Aleksandra Mirosław została okrzyknięta polską Spiderwoman po tym, jak w ciągu jednego dnia dwa razy poprawiła rekord świata. W finale na 6 sekund wstrzymaliśmy oddech, lecz Polka wygrała zaledwie o 0,08 s. Także Aleksandra Kałucka znalazła się na podium ze swoim nowym rekordem życiowym. Brawa dla naszych pań.
Aleksandra Mirosław zdobyła złoto olimpijskie we wspinaczce. Aleksandra Kałucka była trzecia
Igrzyska Olimpijskie w Paryżu z pewnością pozostaną niezapomniane dla naszych reprezentantek we wspinaczce sportowej. Zwłaszcza dla filigranowej Aleksandry Mirosław, która ze wzrostem 162 cm pokazała prawdziwą klasę i wielkość.
W finałowych zawodach Aleksandra Mirosław nie zawiodła i z czasem 6,10 zdobyła złoty medal olimpijski.

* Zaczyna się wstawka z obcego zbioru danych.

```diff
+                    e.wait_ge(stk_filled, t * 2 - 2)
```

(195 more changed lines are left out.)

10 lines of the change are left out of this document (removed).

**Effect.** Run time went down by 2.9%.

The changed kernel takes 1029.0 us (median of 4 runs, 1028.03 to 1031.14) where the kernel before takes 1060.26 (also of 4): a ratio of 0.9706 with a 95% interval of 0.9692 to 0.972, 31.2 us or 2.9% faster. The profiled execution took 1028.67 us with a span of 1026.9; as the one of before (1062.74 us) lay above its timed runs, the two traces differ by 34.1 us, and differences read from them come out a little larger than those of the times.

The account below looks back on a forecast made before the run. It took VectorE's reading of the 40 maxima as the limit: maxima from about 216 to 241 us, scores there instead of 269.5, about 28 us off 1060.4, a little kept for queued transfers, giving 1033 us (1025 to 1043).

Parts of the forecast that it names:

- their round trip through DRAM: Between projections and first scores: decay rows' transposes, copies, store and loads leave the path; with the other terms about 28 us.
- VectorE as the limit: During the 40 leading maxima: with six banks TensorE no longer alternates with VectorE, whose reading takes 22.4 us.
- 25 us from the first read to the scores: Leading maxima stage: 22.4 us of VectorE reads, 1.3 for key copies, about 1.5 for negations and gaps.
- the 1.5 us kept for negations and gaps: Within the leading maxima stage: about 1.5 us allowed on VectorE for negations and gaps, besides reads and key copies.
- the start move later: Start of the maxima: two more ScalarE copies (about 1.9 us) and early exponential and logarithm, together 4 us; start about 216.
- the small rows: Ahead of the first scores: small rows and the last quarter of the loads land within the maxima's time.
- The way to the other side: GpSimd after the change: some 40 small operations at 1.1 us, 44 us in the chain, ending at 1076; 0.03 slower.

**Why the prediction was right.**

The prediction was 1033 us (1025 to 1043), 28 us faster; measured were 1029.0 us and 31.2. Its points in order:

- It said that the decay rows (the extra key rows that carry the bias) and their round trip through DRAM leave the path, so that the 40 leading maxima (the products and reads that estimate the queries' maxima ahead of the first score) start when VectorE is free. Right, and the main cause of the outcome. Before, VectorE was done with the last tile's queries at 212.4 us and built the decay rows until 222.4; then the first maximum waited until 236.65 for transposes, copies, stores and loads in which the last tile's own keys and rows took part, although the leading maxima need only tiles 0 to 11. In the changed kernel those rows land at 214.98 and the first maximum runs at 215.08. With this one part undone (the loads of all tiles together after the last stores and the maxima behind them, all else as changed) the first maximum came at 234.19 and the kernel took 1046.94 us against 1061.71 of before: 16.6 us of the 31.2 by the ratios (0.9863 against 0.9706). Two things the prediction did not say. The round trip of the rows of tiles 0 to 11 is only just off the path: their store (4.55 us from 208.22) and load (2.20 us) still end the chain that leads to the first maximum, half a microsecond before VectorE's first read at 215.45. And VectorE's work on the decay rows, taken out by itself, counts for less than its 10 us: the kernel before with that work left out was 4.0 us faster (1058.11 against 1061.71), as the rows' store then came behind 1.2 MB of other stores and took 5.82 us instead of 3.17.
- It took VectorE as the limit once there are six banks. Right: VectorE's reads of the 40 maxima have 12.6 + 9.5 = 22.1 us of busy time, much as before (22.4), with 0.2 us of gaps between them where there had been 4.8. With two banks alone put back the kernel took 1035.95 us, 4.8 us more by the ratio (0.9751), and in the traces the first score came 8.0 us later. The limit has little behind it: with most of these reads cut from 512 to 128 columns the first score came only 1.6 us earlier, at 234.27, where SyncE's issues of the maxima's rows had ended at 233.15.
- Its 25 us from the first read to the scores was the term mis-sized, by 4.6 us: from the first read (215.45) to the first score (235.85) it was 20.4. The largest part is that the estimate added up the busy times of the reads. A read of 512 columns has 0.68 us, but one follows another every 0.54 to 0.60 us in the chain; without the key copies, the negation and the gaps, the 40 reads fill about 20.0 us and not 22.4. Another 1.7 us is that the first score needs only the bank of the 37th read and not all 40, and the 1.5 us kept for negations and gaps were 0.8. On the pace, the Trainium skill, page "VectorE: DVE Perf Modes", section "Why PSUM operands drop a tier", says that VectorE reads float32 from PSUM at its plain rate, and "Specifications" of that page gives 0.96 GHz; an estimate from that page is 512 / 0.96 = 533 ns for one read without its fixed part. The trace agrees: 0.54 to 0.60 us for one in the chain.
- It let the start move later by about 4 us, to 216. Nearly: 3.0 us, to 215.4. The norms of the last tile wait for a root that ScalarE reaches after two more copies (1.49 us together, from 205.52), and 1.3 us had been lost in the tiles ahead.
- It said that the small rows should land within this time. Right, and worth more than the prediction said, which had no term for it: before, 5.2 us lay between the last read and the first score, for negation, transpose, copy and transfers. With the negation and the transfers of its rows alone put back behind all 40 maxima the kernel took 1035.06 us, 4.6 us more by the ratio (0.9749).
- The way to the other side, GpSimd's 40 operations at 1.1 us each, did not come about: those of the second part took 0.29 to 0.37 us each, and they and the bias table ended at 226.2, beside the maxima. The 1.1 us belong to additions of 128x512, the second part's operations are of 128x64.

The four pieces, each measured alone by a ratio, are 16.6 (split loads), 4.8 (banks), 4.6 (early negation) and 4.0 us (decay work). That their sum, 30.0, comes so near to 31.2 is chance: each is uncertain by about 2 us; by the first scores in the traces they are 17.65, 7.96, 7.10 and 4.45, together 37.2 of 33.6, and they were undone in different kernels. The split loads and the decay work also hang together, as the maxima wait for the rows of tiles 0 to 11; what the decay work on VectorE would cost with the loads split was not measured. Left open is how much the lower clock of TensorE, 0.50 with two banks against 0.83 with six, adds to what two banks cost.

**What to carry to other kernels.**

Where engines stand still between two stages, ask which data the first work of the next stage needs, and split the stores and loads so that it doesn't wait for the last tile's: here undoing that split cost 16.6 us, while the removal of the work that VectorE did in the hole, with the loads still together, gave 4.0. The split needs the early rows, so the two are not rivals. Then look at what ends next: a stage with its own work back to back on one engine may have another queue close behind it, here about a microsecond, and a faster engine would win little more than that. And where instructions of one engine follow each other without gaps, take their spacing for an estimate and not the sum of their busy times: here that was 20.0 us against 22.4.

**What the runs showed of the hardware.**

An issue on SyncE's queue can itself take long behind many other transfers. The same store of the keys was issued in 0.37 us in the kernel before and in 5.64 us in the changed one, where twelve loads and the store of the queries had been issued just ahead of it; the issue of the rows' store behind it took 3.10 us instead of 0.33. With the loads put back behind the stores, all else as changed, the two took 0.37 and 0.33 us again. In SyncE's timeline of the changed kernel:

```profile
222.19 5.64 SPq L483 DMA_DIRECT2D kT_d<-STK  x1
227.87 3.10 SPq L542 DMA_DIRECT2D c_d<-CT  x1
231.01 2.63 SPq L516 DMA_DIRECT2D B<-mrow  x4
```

Emocji i tym razem nie brakowało, ponieważ jej rywalka, Chinka Lijuan Deng, także dała z siebie wszystko. Była zaledwie o centymetry za naszą Aleksandrą i zakończyła wyścig z czasem 6,18, który jeszcze wczoraj rano byłby rekordem świata. Chinka zdobyła srebro.
O medale walczyła także druga z naszych reprezentantek, Aleksandra Kałucka. Dała równie świetny występ i znalazła się na trzecim miejscu podium z brązowym medalem. W finałowych przebiegach osiągnęła swój nowy rekord życiowy 6,34 sekundy.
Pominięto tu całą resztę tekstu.